Defect-Free MOF-Based Mixed-Matrix Membranes Obtained by Corona Cross-Linking

Functionalized UiO-66 metal-organic frameworks (MOF) particles were covalently grafted with hydride-terminated poly(dimethylsiloxane) (PDMS) via postsynthetic modification. These PDMS-coated MOF particles (termed here "corona-MOF") were used in the preparation of mixed-matrix membranes (MMMs). Defect-free MMMs with weight loadings of 50% were achieved with corona-MOF particles, attributed to the improved dispersibility of the corona-MOF particles and covalent linkages between the corona-MOF particles and the polymer matrix. The PDMS MMMs showed distinct separation features in single gas permeation tests, displaying much higher CO₂ gas permeation with no decrease in selectivity when compared to MMMs prepared with unmodified UiO-66 particles.
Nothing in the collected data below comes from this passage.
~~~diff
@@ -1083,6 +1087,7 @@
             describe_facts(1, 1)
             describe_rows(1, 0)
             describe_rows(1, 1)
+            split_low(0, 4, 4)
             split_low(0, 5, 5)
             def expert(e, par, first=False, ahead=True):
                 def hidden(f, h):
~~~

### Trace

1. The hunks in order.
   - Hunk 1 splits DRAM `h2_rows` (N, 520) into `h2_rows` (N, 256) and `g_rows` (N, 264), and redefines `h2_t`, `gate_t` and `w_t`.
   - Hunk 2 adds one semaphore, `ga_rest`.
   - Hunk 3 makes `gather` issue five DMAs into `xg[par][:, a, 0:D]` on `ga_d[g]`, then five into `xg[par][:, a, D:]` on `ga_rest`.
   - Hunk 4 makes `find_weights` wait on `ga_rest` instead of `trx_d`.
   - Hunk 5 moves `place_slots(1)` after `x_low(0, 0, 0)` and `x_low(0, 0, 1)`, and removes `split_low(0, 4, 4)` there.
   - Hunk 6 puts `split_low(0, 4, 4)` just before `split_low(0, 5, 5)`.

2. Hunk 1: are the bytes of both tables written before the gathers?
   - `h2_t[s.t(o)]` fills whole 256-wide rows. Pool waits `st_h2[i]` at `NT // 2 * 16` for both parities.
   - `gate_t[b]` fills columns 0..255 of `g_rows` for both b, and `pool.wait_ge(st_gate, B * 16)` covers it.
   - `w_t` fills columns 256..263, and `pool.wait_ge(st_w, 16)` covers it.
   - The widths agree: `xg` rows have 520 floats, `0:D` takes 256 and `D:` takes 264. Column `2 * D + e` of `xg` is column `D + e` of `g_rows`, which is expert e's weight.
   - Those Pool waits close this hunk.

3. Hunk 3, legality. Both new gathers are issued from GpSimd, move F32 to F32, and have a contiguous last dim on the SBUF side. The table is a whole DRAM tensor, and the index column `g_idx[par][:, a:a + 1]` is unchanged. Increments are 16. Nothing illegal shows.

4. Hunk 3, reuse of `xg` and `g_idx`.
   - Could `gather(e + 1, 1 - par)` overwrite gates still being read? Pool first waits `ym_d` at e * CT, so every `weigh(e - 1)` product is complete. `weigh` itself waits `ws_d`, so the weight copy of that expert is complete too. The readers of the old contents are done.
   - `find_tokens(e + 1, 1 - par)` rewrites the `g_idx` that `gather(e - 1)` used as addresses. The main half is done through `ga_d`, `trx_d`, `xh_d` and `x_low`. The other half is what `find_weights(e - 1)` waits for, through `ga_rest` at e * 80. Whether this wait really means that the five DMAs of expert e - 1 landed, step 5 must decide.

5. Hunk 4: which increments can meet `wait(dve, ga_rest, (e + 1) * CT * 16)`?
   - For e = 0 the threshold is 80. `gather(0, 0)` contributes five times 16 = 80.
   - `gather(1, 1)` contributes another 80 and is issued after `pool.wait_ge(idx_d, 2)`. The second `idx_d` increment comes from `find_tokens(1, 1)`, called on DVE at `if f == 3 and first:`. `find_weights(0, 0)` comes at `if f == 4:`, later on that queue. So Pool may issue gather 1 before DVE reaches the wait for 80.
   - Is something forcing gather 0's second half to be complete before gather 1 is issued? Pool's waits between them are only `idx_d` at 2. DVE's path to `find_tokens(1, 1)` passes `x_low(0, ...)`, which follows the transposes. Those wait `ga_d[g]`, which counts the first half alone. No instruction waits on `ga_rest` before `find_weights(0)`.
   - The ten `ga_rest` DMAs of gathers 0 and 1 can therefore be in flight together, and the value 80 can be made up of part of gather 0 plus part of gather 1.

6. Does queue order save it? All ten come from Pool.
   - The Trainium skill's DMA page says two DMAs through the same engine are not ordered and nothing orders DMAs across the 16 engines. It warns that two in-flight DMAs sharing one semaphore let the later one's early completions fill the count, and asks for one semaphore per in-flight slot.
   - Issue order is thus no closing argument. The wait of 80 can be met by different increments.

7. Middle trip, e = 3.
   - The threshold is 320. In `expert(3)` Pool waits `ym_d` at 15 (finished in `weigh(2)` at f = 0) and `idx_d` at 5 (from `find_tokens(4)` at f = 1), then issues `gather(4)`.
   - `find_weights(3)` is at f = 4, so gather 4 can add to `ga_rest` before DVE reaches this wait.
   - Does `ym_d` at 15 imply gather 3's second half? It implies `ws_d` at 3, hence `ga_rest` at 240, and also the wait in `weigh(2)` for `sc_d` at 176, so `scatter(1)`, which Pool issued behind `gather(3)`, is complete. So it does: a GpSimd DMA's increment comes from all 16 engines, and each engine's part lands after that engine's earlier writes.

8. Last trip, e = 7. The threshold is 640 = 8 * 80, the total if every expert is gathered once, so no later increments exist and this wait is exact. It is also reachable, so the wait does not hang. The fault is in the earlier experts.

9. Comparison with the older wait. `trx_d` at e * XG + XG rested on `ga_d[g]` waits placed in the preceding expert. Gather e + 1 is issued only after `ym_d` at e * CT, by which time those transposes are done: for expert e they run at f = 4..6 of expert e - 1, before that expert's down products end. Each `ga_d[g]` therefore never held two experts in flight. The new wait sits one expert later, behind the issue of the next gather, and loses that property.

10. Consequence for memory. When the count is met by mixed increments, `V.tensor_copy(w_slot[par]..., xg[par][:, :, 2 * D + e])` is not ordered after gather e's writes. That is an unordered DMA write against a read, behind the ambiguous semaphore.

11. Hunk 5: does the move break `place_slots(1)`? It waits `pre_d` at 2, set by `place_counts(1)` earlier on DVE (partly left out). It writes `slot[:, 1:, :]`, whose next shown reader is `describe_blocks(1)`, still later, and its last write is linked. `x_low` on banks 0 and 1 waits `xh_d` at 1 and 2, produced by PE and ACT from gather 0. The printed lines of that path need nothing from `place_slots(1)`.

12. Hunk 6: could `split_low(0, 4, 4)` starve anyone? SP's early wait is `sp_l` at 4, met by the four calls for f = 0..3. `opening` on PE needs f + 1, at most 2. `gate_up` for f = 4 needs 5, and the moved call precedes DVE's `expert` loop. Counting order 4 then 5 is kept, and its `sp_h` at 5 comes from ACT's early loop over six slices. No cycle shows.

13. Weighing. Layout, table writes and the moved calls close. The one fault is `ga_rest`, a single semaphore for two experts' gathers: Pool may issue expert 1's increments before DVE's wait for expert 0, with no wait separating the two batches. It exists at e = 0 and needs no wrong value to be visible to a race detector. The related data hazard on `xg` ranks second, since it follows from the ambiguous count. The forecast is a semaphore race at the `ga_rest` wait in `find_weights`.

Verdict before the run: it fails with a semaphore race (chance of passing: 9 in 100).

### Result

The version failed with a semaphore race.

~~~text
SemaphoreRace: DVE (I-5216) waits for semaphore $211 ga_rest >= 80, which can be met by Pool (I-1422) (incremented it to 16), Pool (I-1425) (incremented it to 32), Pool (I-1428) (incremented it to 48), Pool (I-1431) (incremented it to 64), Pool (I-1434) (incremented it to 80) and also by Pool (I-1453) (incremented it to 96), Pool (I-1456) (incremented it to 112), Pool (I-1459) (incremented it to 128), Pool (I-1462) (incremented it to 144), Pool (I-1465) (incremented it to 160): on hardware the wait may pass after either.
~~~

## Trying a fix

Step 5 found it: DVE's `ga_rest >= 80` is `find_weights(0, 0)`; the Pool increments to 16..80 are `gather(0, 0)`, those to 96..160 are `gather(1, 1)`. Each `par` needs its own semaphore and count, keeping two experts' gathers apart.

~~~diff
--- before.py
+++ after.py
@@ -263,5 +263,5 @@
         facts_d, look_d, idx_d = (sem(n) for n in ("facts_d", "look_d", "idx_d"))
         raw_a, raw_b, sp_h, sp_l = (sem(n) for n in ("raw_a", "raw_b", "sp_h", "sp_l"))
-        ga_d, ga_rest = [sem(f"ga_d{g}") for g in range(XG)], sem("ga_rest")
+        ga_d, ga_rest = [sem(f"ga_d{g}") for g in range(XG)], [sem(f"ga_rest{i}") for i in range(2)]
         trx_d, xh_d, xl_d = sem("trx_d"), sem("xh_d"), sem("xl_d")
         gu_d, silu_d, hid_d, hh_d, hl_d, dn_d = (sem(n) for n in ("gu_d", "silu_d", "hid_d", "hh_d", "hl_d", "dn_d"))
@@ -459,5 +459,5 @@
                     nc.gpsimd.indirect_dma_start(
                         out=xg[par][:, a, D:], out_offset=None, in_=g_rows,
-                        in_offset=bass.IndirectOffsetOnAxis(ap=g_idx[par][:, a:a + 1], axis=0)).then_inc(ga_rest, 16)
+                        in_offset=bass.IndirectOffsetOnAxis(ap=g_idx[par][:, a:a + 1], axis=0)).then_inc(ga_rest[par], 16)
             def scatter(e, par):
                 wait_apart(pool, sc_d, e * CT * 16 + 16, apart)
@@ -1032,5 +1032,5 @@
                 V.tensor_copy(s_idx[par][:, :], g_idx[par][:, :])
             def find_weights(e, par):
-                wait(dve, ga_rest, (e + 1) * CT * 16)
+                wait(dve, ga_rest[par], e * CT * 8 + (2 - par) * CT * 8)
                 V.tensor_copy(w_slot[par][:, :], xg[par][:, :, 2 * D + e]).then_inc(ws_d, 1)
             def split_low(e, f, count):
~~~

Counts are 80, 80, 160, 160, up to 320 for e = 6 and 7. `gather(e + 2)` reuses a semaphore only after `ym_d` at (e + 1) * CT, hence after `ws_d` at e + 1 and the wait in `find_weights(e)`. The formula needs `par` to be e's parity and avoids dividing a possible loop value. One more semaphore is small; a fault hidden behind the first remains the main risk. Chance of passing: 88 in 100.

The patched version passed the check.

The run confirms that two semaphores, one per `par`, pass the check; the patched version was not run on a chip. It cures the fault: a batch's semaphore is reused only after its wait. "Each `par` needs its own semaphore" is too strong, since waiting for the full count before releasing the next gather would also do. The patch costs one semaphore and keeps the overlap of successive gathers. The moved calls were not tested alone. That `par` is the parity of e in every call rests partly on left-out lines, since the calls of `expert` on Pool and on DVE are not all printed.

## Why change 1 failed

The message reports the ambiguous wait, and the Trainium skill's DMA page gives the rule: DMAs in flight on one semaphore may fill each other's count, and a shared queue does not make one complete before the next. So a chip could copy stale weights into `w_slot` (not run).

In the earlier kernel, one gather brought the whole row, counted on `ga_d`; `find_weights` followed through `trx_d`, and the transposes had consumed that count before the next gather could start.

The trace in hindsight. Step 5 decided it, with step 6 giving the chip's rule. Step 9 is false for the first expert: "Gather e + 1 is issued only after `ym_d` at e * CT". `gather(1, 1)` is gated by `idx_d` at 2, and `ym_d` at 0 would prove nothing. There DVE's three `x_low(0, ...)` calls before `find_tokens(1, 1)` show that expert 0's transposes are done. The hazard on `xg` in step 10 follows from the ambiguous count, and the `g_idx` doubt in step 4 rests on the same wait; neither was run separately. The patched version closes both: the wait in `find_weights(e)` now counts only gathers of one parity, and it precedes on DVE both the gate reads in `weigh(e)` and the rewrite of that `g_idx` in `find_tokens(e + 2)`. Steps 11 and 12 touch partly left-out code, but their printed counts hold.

Single gas separation tests with CO₂, N₂, and propane were performed to probe the separation mechanism of the corona-MOF MMMs, demonstrating that these MMMs avoid nonideal "sieve-in-a-cage" and "plugged sieves" scenarios. Additionally, due to covalent bond formation between both the MOF and the polymer matrix in corona-MOF MMMs, particle aggregation is negligible during film curing, allowing for the formation of flexible, self-standing MMMs of <1 μm in thickness. Low quantities of polymer covalently attached to the MOF surface (<5 wt %) are sufficient to fabricate thin, defect-free, high MOF-loading MMMs.